* [Task prompt] The answer should consist of every line in the material below that has the word "change".

[[ Records to process, beginning ]]

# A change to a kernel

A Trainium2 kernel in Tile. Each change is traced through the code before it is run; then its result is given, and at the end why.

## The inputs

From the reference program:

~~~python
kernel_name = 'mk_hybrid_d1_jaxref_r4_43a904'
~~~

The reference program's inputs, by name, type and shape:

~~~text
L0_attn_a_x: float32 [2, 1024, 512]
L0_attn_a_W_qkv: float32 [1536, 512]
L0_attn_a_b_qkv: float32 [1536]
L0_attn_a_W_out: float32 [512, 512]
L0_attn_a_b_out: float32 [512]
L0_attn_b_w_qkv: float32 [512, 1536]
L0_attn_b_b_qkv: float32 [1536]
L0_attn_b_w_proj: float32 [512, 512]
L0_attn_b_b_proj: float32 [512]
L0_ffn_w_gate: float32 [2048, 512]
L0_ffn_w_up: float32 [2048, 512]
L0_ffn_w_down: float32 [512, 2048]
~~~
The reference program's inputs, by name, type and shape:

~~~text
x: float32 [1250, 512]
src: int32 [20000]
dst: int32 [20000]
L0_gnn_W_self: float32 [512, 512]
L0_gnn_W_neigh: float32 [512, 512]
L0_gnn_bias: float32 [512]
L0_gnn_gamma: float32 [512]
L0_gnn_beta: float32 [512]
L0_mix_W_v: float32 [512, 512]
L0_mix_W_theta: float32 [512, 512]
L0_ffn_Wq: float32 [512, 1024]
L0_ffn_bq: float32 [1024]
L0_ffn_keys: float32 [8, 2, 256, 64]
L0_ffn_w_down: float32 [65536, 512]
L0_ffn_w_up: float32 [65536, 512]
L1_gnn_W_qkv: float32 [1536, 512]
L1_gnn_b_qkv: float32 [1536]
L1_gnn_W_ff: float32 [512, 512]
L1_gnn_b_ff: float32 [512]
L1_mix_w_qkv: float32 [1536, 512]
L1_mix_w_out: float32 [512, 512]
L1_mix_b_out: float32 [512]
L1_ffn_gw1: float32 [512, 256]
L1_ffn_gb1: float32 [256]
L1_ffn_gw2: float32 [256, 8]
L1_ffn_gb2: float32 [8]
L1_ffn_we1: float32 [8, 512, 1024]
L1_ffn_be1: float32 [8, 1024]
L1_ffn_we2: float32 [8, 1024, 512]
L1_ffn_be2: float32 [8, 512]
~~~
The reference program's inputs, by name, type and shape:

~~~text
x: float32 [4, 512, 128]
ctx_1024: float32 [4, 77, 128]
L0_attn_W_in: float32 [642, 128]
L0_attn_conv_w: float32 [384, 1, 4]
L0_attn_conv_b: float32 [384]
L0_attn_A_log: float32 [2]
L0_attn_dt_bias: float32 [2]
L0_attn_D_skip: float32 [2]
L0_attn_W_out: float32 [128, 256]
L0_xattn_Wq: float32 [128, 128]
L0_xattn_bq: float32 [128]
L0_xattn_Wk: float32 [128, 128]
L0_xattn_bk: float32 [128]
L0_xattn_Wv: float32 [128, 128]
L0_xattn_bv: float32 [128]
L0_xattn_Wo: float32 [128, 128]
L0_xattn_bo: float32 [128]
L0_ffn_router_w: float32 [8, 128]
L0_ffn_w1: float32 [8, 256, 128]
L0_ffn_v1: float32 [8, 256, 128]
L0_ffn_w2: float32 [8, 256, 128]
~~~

[[ Records to process, end ]]

* [Result of the task]
# A change to a kernel
A Trainium2 kernel in Tile. Each change is traced through the code before it is run; then its result is given, and at the end why.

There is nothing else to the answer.